Peinture pointilliste d’un anticléricalisme villageois haut-alpin

Pierre Gillis

Des historiens peuvent être chanceux. Ou plutôt, il en est qui ne laissent pas passer leur chance et arrivent à extraire un trésor d’informations inédites d’un événement improbable, d’un hasard de la vie. Jacques-Olivier Boudon fait partie de ces obstinés laboureurs de notre patrimoine : professeur à l’Université Paris-Sorbonne, spécialiste de la France du XIXe siècle, il a, en suivant les traces de Bonaparte sur la route Napoléon, passé une nuit dans une chambre d’hôtes au château de Picomtal, aux Crots, village proche d’Embrun et du barrage de Serre-Ponçon, sur la Durance. Il y a assisté à un spectacle retraçant l’histoire du château. Ce spectacle mettait en scène un menuisier qui a vécu au XIXe siècle, et qui a réparé les planchers du château ; il avait la curieuse habitude de couvrir les planches de bois dont il se servait de toutes sortes de réflexions relatives à sa vie et à celle de son village. Notre historien a immédiatement perçu les richesses que recelait ce matériau plus que précieux, et il a consacré plusieurs années de travail à en extraire la substantifique moelle. Il a ensuite fait partager ses trouvailles à un public plus large, en prenant la plume pour nous offrir un livre inattendu autant que passionnant.[1]

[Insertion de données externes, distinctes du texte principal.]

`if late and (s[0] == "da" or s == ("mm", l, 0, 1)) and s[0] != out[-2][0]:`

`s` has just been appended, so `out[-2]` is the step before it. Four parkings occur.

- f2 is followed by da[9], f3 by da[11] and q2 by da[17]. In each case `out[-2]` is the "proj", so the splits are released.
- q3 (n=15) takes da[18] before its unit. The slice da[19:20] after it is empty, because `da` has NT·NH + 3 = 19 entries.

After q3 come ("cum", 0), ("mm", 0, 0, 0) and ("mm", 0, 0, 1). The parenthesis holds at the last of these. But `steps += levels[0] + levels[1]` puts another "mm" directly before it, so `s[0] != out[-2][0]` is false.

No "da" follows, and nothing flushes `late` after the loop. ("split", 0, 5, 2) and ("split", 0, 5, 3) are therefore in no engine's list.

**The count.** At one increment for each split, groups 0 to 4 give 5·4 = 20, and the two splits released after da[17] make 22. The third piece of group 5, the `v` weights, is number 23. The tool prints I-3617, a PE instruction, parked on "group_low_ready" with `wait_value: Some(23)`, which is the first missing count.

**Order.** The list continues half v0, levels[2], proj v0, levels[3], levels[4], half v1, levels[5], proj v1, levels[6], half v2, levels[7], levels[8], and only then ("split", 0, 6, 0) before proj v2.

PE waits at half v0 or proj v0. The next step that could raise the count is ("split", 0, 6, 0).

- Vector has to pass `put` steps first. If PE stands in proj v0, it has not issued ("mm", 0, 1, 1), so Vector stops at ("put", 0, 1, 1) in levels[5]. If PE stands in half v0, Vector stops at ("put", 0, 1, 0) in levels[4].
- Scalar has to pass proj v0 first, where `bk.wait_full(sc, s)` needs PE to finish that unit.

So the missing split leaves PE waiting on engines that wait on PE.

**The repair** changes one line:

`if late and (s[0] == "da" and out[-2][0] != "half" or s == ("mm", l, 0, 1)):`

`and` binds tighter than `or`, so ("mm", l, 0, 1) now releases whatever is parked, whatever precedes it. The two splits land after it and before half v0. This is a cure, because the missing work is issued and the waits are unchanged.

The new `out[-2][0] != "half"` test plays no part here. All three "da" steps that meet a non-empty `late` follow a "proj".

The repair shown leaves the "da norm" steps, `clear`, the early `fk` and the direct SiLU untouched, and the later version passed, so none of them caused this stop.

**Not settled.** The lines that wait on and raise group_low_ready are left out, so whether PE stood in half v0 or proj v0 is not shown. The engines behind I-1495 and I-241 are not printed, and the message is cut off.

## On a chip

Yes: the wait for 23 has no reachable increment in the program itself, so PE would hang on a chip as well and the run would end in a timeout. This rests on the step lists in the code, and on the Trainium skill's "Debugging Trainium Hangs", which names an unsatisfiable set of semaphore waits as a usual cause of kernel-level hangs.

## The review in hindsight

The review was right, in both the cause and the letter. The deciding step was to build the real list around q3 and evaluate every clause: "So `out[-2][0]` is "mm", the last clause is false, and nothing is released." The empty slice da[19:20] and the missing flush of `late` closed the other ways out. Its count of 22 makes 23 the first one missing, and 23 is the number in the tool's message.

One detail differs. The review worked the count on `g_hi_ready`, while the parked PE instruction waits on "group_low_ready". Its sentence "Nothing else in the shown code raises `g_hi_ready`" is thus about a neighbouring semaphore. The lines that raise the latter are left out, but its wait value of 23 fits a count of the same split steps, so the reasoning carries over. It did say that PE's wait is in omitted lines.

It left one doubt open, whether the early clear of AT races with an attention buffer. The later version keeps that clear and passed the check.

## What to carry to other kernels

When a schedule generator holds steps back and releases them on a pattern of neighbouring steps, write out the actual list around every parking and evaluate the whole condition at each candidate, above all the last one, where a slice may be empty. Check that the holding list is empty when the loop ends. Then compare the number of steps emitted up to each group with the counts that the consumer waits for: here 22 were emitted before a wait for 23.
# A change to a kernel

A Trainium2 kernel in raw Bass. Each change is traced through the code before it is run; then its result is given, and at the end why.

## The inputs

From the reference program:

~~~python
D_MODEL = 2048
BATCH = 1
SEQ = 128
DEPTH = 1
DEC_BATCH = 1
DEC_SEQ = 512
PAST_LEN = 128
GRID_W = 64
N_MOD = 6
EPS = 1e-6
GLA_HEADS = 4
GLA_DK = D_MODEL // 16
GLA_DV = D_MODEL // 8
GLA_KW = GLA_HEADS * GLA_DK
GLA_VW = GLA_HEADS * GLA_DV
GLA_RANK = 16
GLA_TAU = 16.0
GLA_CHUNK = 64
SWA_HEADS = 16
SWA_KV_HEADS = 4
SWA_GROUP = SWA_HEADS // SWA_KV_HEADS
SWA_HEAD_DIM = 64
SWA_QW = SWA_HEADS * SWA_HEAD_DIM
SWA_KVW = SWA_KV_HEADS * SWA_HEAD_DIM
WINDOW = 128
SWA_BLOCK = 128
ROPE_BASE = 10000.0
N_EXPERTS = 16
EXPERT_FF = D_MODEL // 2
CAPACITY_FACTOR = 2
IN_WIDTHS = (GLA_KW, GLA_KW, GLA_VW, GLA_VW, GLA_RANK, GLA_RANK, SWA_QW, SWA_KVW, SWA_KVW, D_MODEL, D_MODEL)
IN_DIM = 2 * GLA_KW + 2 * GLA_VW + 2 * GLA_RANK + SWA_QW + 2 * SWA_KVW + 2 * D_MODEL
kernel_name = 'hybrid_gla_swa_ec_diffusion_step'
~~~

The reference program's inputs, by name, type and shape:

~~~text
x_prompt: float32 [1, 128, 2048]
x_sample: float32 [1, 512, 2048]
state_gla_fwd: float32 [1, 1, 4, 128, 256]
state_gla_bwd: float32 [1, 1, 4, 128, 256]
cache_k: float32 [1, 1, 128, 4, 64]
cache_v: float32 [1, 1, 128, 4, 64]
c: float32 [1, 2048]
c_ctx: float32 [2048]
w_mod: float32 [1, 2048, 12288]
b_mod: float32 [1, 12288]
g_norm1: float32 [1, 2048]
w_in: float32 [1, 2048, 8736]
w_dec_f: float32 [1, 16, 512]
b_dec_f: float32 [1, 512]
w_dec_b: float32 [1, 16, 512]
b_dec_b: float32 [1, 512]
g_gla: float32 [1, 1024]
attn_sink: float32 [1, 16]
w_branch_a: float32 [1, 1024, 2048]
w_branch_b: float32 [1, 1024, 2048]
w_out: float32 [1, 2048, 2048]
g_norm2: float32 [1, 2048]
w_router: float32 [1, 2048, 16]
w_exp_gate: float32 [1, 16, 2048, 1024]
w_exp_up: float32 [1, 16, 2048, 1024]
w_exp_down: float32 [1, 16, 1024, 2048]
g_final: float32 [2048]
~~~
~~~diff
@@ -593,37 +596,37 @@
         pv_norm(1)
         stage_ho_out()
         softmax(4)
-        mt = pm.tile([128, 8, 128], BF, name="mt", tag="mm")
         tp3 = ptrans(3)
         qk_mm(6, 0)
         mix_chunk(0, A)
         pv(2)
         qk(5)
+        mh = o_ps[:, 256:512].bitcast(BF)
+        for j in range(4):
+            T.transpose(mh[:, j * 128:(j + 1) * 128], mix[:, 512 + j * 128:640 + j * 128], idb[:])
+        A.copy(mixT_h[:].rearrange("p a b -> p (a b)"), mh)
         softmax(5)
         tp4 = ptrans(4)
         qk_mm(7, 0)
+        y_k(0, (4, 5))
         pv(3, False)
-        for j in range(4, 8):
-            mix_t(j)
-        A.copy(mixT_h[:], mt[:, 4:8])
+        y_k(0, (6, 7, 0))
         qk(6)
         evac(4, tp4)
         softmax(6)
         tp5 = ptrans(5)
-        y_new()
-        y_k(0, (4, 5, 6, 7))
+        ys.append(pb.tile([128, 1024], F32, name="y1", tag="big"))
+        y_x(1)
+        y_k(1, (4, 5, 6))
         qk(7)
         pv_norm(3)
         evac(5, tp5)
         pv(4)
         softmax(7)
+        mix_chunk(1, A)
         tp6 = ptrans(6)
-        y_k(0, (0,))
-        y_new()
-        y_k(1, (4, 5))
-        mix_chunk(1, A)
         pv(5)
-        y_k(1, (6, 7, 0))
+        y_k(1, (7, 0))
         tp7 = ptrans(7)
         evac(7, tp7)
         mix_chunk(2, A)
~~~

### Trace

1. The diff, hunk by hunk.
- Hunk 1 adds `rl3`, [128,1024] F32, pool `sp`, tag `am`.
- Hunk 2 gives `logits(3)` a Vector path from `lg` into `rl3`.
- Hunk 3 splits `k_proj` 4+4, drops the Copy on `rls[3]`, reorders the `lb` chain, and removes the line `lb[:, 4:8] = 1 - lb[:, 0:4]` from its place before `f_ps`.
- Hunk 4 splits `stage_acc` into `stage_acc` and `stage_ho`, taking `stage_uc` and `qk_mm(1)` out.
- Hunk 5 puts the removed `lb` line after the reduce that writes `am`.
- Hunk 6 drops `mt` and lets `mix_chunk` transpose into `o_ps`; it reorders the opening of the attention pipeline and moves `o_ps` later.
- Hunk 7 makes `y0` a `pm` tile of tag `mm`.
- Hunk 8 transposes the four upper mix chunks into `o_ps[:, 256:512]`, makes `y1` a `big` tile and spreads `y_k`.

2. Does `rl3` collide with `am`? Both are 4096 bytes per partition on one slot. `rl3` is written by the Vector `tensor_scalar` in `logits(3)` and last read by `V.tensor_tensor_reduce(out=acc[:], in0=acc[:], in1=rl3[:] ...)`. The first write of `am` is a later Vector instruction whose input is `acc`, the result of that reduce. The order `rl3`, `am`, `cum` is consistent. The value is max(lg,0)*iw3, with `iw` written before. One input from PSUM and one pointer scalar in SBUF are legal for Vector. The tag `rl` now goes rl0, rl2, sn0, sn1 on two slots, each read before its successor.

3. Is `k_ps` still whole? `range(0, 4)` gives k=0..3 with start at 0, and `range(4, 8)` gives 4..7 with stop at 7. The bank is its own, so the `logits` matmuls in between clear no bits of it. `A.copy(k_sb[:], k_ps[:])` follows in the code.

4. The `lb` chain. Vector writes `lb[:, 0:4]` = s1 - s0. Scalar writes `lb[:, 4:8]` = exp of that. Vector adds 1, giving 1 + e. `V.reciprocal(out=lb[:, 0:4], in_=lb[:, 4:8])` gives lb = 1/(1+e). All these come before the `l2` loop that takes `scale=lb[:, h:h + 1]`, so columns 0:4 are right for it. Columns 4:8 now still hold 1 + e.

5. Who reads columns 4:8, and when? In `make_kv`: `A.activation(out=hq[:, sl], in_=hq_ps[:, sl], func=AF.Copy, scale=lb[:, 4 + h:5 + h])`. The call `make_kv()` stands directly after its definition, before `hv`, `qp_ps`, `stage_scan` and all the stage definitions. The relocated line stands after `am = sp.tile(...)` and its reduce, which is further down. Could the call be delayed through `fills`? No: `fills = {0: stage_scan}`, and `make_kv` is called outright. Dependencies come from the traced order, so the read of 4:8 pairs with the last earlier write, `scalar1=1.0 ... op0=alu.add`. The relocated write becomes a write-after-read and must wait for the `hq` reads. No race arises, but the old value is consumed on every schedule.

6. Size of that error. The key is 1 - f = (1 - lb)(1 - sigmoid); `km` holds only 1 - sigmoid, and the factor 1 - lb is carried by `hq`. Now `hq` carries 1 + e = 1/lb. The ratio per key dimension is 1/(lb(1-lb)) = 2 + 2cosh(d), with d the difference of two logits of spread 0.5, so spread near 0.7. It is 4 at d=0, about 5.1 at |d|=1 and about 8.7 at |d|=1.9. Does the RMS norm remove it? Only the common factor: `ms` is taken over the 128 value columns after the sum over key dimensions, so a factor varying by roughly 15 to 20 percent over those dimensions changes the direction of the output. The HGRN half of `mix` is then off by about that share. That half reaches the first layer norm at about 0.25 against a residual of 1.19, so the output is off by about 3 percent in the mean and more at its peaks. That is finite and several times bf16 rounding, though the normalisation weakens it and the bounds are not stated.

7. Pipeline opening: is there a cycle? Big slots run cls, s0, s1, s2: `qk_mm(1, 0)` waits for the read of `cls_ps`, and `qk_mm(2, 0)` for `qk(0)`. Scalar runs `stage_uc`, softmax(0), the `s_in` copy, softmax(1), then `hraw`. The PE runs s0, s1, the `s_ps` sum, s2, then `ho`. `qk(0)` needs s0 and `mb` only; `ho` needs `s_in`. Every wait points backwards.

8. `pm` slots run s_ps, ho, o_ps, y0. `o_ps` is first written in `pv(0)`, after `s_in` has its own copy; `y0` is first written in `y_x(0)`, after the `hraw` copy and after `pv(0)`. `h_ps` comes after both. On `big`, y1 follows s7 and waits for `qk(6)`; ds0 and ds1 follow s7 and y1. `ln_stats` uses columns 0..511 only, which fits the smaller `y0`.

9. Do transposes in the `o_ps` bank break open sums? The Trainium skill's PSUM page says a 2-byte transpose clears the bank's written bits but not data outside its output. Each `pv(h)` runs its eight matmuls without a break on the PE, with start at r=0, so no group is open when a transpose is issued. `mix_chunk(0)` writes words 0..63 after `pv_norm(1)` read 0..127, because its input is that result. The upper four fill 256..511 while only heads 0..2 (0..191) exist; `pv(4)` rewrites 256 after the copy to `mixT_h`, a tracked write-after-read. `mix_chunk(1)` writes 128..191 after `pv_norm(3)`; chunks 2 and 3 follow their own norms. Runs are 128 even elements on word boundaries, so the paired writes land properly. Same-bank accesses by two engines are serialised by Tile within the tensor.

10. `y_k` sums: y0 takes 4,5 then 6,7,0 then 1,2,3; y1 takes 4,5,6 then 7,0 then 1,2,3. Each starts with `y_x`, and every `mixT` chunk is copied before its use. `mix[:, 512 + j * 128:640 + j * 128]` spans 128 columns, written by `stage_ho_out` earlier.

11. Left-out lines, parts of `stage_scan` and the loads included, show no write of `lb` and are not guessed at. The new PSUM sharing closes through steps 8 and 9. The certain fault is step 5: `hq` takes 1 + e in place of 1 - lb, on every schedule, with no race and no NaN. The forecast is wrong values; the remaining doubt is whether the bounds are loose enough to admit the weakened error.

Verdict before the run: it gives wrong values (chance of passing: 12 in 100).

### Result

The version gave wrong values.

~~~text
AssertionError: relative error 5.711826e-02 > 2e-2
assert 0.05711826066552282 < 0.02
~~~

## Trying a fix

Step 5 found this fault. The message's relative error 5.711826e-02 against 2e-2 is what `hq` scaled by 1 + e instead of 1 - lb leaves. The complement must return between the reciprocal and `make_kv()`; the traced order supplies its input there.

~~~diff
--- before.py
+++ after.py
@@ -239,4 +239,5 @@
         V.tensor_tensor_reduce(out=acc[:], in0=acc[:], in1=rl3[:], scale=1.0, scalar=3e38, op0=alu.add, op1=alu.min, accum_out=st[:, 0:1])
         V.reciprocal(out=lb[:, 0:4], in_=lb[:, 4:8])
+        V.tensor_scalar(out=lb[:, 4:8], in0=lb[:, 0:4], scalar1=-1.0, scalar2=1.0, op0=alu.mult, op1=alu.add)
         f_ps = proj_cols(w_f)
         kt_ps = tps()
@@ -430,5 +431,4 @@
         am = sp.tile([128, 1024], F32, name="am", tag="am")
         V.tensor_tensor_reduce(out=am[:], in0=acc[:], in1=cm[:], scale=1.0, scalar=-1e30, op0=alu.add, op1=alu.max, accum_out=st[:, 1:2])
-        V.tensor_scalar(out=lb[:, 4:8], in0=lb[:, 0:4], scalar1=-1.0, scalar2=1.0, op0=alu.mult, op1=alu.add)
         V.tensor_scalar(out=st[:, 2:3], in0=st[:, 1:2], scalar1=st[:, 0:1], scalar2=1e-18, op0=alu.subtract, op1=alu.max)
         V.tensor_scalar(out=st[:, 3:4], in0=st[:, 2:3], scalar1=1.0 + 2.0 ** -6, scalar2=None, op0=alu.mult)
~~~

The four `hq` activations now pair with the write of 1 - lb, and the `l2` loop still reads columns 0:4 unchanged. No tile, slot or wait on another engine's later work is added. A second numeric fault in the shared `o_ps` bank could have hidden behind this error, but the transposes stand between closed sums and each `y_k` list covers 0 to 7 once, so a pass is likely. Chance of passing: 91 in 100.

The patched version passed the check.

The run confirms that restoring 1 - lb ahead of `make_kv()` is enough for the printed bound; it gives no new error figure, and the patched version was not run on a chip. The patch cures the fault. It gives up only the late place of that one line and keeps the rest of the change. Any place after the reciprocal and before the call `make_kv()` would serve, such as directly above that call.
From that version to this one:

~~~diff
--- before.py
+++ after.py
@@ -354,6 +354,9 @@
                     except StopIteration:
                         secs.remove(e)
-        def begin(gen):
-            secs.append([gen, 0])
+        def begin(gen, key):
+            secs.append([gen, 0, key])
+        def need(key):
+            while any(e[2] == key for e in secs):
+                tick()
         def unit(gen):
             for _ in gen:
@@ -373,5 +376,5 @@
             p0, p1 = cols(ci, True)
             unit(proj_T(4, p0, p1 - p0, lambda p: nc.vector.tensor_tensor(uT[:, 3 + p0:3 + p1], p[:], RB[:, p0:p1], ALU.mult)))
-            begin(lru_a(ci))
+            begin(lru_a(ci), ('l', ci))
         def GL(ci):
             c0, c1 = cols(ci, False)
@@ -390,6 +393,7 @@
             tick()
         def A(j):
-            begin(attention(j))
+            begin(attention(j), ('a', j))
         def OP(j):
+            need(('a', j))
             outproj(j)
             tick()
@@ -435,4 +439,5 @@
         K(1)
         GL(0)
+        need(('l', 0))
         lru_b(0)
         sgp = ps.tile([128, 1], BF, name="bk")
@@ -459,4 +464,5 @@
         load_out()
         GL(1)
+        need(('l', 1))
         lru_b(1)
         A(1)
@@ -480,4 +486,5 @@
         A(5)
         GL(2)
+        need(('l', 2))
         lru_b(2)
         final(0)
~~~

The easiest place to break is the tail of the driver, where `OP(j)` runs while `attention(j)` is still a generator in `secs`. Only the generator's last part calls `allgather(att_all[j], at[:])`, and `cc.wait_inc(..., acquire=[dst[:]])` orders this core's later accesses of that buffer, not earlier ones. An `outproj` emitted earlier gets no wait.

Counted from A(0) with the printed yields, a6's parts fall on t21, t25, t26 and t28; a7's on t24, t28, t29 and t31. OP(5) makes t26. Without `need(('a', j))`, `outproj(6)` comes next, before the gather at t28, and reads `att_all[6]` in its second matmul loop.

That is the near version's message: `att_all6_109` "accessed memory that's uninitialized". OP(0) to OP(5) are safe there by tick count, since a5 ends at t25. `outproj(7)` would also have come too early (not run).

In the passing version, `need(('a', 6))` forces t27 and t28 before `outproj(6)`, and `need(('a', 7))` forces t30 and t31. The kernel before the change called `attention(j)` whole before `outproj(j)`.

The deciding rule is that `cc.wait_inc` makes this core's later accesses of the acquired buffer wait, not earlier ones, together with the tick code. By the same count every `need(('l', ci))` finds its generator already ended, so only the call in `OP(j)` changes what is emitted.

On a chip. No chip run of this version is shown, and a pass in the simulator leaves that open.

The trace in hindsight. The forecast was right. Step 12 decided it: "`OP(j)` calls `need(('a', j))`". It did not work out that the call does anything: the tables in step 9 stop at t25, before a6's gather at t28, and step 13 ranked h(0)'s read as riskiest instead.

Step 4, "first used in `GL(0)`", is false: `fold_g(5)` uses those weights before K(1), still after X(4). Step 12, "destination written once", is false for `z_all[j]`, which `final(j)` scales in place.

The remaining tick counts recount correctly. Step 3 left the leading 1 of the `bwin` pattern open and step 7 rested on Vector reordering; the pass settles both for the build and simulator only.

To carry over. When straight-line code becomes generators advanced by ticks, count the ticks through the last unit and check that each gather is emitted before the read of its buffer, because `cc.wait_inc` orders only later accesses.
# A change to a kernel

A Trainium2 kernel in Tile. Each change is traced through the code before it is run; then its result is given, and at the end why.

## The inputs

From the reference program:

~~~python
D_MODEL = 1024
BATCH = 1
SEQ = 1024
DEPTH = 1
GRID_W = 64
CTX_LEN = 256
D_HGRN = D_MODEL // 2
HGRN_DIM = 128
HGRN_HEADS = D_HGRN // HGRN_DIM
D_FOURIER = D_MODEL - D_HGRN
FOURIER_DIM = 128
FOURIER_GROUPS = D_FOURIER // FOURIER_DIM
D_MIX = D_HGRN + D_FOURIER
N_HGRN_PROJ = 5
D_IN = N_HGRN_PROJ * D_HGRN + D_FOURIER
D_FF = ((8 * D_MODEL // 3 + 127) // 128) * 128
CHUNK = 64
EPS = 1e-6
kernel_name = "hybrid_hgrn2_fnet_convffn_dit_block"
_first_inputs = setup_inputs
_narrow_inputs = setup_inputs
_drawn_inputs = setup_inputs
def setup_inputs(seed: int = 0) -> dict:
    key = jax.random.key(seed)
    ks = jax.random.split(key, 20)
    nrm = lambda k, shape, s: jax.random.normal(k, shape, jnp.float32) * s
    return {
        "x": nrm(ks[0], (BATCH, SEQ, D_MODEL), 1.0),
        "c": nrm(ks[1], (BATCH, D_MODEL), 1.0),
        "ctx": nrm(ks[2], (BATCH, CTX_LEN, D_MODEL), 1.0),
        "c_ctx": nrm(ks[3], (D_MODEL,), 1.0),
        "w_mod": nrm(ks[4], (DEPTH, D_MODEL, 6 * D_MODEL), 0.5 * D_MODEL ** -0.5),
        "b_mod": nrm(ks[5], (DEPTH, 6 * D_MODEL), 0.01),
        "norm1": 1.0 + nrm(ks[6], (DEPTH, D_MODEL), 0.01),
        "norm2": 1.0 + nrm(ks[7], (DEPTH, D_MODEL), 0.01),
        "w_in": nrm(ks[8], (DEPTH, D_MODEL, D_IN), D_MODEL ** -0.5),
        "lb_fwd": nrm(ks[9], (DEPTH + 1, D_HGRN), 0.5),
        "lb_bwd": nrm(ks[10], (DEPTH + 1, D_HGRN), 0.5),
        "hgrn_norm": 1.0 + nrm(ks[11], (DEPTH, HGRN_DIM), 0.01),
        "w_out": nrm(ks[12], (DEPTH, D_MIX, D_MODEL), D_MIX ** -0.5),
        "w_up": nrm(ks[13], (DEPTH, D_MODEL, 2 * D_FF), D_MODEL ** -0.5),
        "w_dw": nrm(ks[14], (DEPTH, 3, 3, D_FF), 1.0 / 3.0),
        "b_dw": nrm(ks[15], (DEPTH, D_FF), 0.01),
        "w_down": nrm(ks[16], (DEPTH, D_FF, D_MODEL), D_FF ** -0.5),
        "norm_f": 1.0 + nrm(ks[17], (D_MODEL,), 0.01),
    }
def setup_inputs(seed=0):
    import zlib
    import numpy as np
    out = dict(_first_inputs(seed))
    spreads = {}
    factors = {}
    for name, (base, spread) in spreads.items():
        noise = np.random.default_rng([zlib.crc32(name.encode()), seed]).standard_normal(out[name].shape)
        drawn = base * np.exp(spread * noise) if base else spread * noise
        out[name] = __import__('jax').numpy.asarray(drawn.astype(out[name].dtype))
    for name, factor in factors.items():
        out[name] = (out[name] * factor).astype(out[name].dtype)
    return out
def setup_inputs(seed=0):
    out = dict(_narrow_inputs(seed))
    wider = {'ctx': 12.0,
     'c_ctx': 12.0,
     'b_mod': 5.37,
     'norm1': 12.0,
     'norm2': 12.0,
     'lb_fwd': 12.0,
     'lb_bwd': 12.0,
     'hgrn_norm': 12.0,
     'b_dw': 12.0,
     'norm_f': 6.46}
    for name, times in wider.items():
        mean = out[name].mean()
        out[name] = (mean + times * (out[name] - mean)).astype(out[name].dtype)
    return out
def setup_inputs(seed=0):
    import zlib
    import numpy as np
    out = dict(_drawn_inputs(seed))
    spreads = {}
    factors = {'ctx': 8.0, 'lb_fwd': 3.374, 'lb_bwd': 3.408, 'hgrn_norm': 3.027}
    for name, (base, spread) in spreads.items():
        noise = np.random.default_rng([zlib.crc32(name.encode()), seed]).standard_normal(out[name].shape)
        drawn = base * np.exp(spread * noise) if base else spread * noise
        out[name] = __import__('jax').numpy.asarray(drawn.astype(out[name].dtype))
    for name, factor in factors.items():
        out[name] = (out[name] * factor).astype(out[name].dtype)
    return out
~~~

Joachim, c’est le prénom du menuisier en question, et son patronyme, c’est Martin. Joachim Martin a travaillé au château de Picomtal vers 1880, et a laissé 72 textes, à peu près 4 000 mots ou 20 000 signes, à l’intention de celui qu’il appelle « son ami lecteur », dont il présume à juste titre qu’il le lira après sa mort à lui, Joachim Martin. Il est par ailleurs violoneux, ce qui l’amène à fréquenter les fêtes villageoises où il se procure un supplément de revenus. Il parle de tout ce qui le préoccupe, dont l’essentiel a trait à la vie de son village. Sachant qu’il ne sera lu qu’à titre posthume, Joachim ne mâche pas ses mots et ses messages éclairent crûment le monde rural et alpin de la fin du XIXe siècle.

On apprend bien des choses, à partir de ces 20 000 signes et de l’enquête menée par Jacques-Olivier Boudon, à la fois sur les mentalités paysannes de la IIIe République, sur les rapports entre l’Église et les élites républicaines alors que celles-ci tentent d’évincer les nostalgiques de l’Ancien Régime, et sur des formes d’anticléricalisme populaire et rural.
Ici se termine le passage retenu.